Peritoneal dialysis (PD) and CRRT are the modalities most frequently used in infants, so far. PD generally is applied in neonates, unless specific contraindications are present (i.e., peritonitis, abdominal masses, or bleeding). PD uses peritoneum as a semipermeable membrane to achieve solute diffusion and plasma water ultrafiltration. Dialysate is infused through an abdominal catheter, and after a period of so-called “dwell time,” waste solution is drained from the abdomen. Typically, to avoid excessive intraabdominal pressure rise during dialysis, especially in high-risk patients (i.e., after cardiac surgery), a “low-flow” prescription of 10 mL/kg dialysate is delivered. This is also useful to prevent hemodynamic instability secondary to reduced venous return by inferior vena cava compression. Dwell times may vary from 10 to 30 minutes according to the needed dose. As a general rule, dialysate tonicity (provided by glucose concentration, 1.36% to 2.5%) is responsible for peritoneal net ultrafiltration. PD is simple and safe, it can be administered without dedicated technology, and a steep learning curve is not needed; it typically is administered by ICU nurses without specific expertise with dialysis. Nonetheless, PD is certainly limited by a lack of efficiency; water removal appears to be particularly difficult in selected patients, which is a major issue in severely overloaded patients. Other important flaws of PD use are the possibility of interstitial fluid accumulation in case of suboptimal dialysate drainage, hyperglycemia, and risk of peritoneal infection. PD obviously is contraindicated in patients with recent abdominal surgery or abdominal bleeding. As a matter of fact, PD frequently is applied to post–cardiac surgery patients, and its main advantage is to be started in a very early phase of oligoanuria or fluid retention. PD recently has been shown to be associated with improved survival in a large cohort of post–cardiac surgery neonates if started in the first 24 postoperative hours when compared with patients who received PD after the second postoperative day.

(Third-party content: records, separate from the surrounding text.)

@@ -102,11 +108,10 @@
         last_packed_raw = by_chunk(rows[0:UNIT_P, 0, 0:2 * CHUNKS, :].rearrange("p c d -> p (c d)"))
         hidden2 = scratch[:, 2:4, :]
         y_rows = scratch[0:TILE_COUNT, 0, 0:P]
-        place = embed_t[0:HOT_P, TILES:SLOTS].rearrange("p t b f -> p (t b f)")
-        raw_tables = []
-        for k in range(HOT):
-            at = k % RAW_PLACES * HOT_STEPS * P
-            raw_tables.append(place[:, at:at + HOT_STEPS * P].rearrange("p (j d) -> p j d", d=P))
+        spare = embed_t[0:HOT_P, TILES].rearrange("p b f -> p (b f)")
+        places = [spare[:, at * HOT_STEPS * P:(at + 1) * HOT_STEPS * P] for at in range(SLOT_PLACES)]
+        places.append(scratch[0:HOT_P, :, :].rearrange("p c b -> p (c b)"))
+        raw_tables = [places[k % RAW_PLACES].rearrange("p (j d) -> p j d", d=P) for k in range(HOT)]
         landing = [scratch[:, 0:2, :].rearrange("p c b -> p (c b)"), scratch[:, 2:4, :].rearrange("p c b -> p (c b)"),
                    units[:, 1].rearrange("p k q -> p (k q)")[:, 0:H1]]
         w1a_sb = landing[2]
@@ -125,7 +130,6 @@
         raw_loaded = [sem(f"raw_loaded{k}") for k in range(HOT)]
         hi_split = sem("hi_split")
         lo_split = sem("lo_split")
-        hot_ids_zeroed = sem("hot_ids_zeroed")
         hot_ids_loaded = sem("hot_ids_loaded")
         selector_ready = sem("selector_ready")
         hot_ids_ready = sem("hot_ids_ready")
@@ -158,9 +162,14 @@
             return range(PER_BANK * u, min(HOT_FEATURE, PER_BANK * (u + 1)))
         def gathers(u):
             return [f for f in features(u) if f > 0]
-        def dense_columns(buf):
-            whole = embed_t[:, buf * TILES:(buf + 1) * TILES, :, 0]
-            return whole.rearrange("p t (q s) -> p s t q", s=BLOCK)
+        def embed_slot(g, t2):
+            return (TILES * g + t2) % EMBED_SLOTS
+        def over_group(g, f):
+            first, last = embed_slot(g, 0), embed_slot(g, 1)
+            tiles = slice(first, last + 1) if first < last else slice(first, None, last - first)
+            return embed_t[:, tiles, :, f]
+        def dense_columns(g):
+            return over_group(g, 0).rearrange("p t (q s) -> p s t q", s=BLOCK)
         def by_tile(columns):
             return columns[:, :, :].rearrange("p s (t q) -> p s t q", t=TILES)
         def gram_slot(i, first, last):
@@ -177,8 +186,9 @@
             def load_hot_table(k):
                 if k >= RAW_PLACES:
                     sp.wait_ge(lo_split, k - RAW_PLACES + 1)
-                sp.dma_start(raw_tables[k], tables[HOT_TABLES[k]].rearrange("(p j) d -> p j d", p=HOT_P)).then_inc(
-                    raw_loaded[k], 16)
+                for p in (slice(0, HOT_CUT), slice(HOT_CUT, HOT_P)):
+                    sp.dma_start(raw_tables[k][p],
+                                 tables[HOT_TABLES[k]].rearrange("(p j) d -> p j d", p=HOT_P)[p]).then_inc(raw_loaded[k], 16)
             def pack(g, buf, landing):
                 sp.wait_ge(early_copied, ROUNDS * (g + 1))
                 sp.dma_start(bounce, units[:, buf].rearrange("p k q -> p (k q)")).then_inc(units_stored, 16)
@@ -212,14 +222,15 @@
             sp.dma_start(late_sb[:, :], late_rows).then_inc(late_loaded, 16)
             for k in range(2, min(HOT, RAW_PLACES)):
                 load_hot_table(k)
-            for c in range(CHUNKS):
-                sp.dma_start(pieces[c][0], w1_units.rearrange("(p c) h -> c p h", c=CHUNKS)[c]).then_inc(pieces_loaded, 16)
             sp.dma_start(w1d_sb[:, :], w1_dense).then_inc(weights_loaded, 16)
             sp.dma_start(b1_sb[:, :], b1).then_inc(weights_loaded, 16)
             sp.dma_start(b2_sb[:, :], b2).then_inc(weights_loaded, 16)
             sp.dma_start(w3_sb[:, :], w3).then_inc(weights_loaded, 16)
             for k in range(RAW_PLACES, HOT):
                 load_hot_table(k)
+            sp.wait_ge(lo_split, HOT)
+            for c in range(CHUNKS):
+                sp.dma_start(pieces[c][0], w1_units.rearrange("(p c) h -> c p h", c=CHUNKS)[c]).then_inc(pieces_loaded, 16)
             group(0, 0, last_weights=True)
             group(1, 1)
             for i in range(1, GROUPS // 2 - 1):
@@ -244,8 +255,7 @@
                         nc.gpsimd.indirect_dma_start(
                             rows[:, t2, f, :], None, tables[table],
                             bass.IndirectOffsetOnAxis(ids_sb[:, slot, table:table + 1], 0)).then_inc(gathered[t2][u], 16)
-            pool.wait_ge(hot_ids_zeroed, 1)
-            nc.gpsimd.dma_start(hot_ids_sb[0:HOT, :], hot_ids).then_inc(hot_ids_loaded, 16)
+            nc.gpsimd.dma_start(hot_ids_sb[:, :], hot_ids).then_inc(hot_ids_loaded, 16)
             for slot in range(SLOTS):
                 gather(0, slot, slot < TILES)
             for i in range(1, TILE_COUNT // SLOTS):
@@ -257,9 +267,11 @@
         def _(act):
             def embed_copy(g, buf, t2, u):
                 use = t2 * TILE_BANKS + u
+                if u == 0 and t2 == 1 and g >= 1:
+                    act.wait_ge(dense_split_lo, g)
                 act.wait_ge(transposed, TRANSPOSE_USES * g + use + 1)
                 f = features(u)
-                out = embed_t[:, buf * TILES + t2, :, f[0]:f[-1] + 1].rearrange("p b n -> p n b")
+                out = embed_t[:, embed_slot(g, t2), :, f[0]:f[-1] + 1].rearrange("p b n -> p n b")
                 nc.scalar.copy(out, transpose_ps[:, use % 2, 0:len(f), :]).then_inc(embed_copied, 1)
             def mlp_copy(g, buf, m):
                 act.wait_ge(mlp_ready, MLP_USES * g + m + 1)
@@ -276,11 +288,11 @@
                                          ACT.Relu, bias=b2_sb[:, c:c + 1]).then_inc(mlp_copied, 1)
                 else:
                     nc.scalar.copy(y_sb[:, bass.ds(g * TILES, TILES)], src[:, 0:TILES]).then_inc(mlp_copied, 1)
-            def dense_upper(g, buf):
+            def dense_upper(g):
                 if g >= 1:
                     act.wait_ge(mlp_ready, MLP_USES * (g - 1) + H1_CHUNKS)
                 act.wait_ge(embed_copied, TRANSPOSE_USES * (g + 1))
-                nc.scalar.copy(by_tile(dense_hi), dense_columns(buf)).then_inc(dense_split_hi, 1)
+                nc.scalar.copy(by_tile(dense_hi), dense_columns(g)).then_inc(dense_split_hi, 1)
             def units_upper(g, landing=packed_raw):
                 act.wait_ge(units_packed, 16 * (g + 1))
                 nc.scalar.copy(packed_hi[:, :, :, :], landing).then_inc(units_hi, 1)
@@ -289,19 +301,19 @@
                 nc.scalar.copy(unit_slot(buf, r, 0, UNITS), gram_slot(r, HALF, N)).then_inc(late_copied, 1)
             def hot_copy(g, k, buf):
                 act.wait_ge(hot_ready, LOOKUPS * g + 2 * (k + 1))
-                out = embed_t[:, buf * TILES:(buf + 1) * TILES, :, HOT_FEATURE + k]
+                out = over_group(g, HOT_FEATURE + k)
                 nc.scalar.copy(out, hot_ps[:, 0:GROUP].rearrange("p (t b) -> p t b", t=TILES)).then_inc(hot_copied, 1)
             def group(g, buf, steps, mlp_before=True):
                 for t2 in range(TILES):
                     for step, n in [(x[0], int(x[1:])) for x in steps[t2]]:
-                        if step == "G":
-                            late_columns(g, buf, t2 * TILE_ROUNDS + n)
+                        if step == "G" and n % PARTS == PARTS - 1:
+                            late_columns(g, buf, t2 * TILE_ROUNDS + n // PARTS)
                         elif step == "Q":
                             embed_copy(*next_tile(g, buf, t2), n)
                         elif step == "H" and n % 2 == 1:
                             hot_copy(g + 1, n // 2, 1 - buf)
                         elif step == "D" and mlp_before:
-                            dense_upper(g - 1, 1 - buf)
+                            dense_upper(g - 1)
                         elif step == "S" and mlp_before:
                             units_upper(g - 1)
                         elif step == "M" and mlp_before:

As an alternative to PD, extracorporeal dialysis in children can be conducted with intermittent hemodialysis and CRRT. These theoretically can be delivered as hemofiltration, hemodialysis, or hemodiafiltration. The choice of dialysis modality may be influenced by several factors, including local expertise and preferences, the required dialytic targets, and the clinical picture of the treated baby. Intermittent dialysis may not be well tolerated in hemodynamically unstable critically ill infants because of its rapid rate of solute clearance and net fluid removal. These children generally are treated by CRRT that reasonably provides effective fluid and solute elimination added to proinflammatory mediators' removal. Circuits with reduced priming volume together with monitors providing an extremely accurate fluid balance are still not commercially available. Current literature, however, focused on the possibility of treating patients' fluid overload at dialysis start. It is more than clear that at the time of dialysis initiation, survivors tend to have less fluid overload than nonsurvivors, especially in the setting of multiple organ dysfunction syndrome (MODS). Differently from the adult patients in whom dialysis dose may play a key role, adequate water content in small children is the main independent predictor of outcome.

With regard to the CRRT modality, the solute clearance in three modes of CRRT at the low blood flow rates typically used in pediatric patients were compared: postdilution continuous venovenous hemofiltration (CVVH) and continuous venovenous hemodialysis (CVVHD) gave nearly equivalent clearances. At the low blood flow rates used in pediatric patients, which raise concerns about high filtration fractions during postdilution CVVH causing excessive hemoconcentration and filter clotting, CVVHD appeared to be the optimal modality for maximizing clearance of small solutes during CRRT. Nevertheless, the advantages of hemofiltration with respect to hemodialysis should be taken into consideration; medium and higher molecular weight solutes are significantly better removed by convective modalities. In light of these thoughts, predilution hemofiltration may be the preferred modality in pediatric patients.